Svolgimento del processo
La Corte di Appello di Roma condannava l’Istituto Poligrafico e Zecca dello Stato in favore del lavoratore in epigrafe al computo del compenso per prestazioni di lavoro straordinario reso in modo costante nell’indennità di anzianità e nel TFR sino all’entrata in vigore del CCNL del 1992.
Avverso questa sentenza il detto lavoratore ricorre in cassazione sulla base di un unica censura.
Lea parte intimata resiste con controricorso.
Vengono depositate memorie illustrative.
Motivi della decisione
Preliminarmente va rilevata la nullità della procura apposta a margine della memoria ex art. 378 c.p.c. depositata per l’Istituto Poligrafico e Zecca dello Stato con la quale risulta conferito mandato "nel presente grado del giudizio pendente innanzi la Suprema Corte di Cassazione" all’avv.to T. S. in sostituzione del precedente procuratore. Infatti è giurisprudenza di questa Corte che nel giudizio di cassazione il nuovo testo dell’art. 83 c.p.c. – secondo il quale la procura speciale può essere apposta a margine od in calce anche di atti diversi dal ricorso o dal controricorso – si applica esclusivamente ai giudizi instaurati in primo grado dopo la data di entrata in vigore della L. n. 69 del 2009, art. 45 (4 luglio 2009), mentre per i procedimenti instaurati anteriormente a tale data – quale è il presente – se la procura non viene rilasciata a margine od in calce al ricorso e al controricorso, si deve provvedere al suo conferimento mediante atto pubblico o scrittura privata autenticata, come previsto dall’art. 83, comma 2 (vecchio testo) (V. Cass. 26 marzo 2010 n. 7241, Cass. 28 luglio 2010 n. 17604 e Cass. 2 febbraio 2012 n. 4476).

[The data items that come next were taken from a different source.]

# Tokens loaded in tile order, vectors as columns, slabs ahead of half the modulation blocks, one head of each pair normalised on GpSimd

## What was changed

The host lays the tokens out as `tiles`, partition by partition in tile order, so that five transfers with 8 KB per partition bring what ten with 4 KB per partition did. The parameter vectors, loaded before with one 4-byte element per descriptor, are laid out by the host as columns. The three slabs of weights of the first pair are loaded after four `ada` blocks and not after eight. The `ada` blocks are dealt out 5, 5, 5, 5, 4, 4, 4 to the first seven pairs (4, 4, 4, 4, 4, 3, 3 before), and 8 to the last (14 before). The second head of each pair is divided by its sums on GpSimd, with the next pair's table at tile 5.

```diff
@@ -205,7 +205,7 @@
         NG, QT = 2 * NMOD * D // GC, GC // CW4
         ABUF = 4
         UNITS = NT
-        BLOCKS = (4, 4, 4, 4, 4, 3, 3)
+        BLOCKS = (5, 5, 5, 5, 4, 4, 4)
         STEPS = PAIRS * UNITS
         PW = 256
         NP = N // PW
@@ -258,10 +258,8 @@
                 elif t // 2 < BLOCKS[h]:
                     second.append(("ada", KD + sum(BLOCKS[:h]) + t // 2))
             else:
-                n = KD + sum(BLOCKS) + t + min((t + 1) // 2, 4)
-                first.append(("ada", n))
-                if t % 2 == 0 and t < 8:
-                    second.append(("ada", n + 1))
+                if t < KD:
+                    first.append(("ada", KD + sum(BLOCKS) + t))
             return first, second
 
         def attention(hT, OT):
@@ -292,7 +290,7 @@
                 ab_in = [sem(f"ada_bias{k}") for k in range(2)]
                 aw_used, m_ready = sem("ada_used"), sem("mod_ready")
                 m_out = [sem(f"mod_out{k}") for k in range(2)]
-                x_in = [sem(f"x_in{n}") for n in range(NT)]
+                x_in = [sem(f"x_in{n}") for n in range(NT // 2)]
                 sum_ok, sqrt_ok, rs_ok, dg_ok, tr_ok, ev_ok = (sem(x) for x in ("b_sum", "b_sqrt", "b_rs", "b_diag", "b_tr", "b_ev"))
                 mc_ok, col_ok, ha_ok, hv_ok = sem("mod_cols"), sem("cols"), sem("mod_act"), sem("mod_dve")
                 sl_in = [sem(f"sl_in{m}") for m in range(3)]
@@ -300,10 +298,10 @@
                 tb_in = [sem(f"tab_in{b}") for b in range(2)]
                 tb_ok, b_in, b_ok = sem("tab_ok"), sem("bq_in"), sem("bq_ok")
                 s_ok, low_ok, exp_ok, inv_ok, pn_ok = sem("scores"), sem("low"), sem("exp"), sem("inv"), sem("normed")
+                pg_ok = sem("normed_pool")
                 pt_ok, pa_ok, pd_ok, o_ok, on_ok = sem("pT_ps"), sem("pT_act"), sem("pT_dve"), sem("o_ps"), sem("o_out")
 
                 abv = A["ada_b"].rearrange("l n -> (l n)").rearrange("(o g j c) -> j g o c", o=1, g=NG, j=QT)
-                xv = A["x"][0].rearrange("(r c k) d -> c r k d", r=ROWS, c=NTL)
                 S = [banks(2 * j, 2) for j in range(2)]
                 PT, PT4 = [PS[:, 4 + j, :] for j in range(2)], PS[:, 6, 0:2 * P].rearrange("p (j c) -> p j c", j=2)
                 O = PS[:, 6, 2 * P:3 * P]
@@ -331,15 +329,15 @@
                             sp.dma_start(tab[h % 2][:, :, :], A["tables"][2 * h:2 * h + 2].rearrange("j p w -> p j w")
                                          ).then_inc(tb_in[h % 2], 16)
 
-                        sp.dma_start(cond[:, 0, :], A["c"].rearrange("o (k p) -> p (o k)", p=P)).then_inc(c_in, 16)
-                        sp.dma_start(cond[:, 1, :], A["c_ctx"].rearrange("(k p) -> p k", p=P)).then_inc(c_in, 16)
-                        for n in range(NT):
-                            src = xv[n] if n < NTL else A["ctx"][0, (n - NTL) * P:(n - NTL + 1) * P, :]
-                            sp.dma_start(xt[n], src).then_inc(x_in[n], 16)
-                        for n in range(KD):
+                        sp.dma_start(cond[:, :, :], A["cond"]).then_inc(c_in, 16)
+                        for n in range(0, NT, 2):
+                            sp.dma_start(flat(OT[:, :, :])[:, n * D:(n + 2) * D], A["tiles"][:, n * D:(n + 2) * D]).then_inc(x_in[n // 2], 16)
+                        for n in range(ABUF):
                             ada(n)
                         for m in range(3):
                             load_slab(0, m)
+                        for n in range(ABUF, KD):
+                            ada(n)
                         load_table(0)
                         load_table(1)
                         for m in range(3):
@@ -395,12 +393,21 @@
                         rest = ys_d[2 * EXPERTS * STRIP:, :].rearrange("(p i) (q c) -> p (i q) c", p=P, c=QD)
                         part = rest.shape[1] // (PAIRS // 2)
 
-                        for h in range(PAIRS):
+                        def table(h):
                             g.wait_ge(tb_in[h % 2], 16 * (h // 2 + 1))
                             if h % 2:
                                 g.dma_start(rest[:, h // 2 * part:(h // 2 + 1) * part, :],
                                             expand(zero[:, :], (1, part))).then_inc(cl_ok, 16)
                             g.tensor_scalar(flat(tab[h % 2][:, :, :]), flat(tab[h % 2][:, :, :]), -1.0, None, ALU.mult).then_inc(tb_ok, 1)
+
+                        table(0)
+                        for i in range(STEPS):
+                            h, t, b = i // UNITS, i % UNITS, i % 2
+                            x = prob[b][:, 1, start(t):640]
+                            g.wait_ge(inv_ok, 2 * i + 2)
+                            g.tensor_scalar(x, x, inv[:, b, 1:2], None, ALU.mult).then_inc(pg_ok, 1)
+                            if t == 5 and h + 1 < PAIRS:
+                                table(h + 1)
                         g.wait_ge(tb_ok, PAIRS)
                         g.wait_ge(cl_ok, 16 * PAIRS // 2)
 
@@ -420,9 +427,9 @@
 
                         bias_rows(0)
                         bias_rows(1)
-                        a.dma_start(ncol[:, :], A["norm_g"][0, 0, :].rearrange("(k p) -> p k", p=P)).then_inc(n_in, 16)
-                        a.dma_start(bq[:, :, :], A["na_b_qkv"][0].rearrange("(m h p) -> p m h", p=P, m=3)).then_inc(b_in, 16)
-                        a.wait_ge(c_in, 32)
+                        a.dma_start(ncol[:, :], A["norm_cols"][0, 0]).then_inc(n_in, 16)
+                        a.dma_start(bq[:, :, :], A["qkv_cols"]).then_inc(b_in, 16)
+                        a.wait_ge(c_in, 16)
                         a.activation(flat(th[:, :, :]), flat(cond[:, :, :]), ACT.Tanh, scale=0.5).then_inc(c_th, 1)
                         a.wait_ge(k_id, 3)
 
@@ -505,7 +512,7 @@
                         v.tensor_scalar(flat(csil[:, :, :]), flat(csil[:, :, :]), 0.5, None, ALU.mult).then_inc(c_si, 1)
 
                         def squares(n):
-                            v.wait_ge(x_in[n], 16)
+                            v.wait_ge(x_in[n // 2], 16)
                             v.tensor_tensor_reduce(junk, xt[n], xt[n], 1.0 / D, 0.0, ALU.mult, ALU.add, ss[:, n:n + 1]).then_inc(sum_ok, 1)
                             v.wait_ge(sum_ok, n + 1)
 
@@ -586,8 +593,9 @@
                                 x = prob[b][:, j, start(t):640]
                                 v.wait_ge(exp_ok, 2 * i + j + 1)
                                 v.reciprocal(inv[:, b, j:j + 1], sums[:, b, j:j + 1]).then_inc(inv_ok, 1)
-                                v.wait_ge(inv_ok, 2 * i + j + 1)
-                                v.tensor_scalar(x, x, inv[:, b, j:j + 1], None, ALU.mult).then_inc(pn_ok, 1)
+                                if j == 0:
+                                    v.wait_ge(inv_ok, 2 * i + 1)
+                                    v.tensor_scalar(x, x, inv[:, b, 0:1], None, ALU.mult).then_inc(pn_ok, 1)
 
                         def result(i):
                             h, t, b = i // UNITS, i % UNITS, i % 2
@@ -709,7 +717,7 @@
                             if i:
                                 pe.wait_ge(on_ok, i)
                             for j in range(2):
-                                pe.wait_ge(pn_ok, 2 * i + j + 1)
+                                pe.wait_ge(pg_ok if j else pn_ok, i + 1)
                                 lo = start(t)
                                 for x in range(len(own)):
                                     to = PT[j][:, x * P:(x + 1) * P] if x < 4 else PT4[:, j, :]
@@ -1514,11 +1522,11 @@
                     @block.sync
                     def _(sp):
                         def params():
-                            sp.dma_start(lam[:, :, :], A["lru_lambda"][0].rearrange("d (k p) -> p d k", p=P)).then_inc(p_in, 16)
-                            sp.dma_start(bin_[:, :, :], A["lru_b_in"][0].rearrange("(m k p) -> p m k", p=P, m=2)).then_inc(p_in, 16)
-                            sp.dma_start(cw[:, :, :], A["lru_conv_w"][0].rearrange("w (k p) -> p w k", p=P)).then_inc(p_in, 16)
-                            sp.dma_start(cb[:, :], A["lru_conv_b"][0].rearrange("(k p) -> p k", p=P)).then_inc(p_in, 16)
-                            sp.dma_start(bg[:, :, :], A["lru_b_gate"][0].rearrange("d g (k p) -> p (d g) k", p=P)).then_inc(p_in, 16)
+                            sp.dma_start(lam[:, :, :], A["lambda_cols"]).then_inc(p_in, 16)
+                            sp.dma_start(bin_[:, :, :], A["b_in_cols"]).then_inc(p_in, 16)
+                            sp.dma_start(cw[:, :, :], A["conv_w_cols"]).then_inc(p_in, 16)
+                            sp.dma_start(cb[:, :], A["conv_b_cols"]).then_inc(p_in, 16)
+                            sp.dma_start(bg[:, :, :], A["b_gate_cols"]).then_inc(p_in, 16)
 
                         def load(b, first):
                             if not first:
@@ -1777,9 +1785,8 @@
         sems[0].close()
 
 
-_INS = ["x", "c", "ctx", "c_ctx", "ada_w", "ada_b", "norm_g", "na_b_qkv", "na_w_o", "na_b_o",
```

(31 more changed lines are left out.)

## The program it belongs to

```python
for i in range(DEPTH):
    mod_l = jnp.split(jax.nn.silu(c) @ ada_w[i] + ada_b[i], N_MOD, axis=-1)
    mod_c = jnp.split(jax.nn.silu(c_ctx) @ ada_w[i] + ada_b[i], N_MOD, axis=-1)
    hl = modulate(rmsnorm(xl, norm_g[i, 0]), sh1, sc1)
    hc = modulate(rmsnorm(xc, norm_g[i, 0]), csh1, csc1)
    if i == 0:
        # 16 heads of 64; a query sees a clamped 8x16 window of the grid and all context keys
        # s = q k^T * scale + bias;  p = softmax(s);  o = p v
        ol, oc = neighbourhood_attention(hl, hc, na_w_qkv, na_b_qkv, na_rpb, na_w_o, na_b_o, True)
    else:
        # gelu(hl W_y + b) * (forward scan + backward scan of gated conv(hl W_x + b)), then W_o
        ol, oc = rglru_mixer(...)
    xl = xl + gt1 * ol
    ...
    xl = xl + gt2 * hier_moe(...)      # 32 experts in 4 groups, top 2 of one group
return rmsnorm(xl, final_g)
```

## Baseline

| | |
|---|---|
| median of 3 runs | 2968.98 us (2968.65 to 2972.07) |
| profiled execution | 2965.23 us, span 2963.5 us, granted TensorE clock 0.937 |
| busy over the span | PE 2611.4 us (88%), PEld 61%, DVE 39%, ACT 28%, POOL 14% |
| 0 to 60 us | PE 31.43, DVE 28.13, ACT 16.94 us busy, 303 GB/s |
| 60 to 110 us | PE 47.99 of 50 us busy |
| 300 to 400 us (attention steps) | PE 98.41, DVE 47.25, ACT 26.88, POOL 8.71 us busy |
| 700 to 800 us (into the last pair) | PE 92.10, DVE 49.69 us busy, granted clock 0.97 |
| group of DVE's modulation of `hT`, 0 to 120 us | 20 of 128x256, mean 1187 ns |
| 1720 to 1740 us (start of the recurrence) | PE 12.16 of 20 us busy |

Con l’unico motivo di censura il ricorrente, deducendo violazione delle norme del contratto collettivo, assume che la Corte del merito ha erroneamente interpretato il CCNL del 1992 ritenendo, relativamente al TFR, non prevista una nozione di retribuzione omnicomprensiva.
La censura, alla luce della giurisprudenza di questa Corte, cui il Collegio in ossequio anche al principio di nomofilachia reputa di aderire, è infondata.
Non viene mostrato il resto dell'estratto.